Most importantly, there's no way to define your own functions. As we'll see below, there are both significant benefits and drawbacks to this constraint.
The argument for config languages: Low power = low risk
At this point you might be asking yourself: Why would people ever choose a less powerful language when a more powerful language is available for the task?
The answer boils down to: Enforcing simplicity at the language level eliminates many classes of bugs.
No user-defined functions means that any errors in your Terraform configuration tend to have a local cause—you don't need to write unit tests for Terraform's helper functions, and you can generally assume that they're correct. Terraform is a mature piece of software, and these helper functions have been extensively field-tested.
This lack of abstraction also forces you to express your intent more directly, even if that means repeating yourself more than you'd like: Terraform config looks very similar to the resource definitions that are generated by evaluating the configuration files.
The more logic you write, the more testing you need, and the more ways there are for things to go wrong: The more complex the logic, the less obvious it is how the concrete resources generated by the program will look.
And in some situations—e.g. for sensitive infrastructure and cloud resources—keeping your deployment logic relatively "dumb", repetitive and explicit is a solid strategy for preventing unpleasant surprises.
The argument for programming languages: Expressiveness and abstraction
Pulumi, on the other hand, embraces full-powered programming languages: TypeScript, Python, Go and more.
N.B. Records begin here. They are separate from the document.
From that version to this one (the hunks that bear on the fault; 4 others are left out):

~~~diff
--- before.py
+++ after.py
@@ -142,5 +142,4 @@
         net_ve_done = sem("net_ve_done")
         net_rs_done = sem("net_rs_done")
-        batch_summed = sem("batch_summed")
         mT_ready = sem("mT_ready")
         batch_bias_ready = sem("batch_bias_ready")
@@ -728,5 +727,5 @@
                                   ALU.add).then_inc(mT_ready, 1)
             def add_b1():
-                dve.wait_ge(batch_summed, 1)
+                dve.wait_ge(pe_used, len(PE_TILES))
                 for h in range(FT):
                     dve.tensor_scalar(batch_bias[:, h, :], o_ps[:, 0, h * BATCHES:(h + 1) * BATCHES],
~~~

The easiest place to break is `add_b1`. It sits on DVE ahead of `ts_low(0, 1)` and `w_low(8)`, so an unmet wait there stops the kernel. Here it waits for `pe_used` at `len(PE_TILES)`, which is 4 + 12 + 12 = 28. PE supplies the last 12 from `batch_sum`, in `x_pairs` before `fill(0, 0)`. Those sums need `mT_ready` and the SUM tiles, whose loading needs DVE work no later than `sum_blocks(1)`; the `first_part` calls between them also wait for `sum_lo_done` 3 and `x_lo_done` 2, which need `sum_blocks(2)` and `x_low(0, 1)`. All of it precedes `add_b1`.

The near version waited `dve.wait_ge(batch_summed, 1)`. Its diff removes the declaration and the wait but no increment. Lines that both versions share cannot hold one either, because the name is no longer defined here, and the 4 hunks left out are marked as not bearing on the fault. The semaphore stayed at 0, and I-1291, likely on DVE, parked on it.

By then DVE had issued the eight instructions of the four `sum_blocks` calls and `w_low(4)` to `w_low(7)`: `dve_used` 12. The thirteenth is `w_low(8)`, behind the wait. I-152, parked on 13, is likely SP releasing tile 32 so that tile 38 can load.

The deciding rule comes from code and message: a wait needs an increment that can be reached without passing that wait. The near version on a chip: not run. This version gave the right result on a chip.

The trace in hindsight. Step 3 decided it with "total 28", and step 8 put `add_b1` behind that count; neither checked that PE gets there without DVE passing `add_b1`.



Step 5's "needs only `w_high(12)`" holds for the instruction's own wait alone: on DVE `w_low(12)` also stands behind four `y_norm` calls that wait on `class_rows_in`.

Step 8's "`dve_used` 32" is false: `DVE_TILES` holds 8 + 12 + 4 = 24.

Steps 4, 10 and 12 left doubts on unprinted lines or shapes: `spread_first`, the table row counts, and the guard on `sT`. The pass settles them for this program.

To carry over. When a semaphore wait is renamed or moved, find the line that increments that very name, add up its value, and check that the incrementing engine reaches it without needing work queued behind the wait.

The benefits here are obvious:
- You have access to the same type-checking and debugging tools you use for day-to-day programming.
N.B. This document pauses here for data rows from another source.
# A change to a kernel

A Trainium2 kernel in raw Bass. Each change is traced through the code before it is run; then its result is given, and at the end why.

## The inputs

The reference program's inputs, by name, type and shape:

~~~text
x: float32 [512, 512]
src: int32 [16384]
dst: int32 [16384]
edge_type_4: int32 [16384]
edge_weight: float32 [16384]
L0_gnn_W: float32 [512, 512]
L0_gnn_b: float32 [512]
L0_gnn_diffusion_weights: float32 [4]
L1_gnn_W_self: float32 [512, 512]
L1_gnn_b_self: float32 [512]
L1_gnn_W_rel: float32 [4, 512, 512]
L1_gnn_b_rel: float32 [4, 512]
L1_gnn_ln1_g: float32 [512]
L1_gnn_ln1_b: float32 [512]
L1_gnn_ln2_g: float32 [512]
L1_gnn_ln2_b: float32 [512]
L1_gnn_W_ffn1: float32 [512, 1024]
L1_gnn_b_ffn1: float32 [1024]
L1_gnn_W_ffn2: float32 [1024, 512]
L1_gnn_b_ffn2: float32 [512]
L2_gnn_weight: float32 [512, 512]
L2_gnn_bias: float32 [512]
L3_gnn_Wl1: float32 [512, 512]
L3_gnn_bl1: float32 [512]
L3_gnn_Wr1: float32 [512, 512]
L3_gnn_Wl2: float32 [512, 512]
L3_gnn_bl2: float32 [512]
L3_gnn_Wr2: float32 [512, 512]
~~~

- You can define your own helper functions and classes to extract common patterns, reduce repetition and improve testability.
- Less repetition means fewer code locations to check for errors—of course, the flip side is that an error in a helper function means a potential error at every usage site of the helper!
- You can unit-test your logic with your testing framework of choice—whereas Terraform stacks can generally only be integration-tested.
- You can use any third-party library in your deployment logic—not only the helpers and utilities provided by Terraform.
Which one is right for your team?
Terraform is probably the right choice for you if:
- You (and the engineers that you think will end up maintaining your infra/deployment logic) are more comfortable writing and maintaining configuration files than programming.
- Your infra/deployment logic is relatively straightfoward, and doesn't require a high degree of dynamism, and you're reasonably certain that this will still be the case 1-2 years from now.
- Your team doesn't have engineering resources to devote toward unit-testing deployment logic.
- You tend toward more conservative, battle-tested technology choices.
On the other hand, Pulumi is probably the right choice for you if:
- You (and the engineers that you think will end up maintaining your infra/deployment logic) prefer programming to writing and maintaining configuration files.
- Your infra/deployment logic is relatively complex, and is likely to benefit from a full-powered programming language, or you think it's heading toward significant complexity/dynamism in the next 6-12 months.
- Your team is willing to devote engineering resources to unit-testing your deployment logic, just like any other part of your application.
Terraform and Pulumi are both excellent, visionary pieces of technology. I had a lot of fun doing the background reading for this blog post, and it's very cool to see all the thoughtful engineering and design that's being put into developer tooling these days.
Our systems are becoming more and more complex, and it's a good thing that we're dedicating some serious brainpower to creating the automation we need to handle that complexity!
(If you were wondering, Garden works with both Terraform and Pulumi.)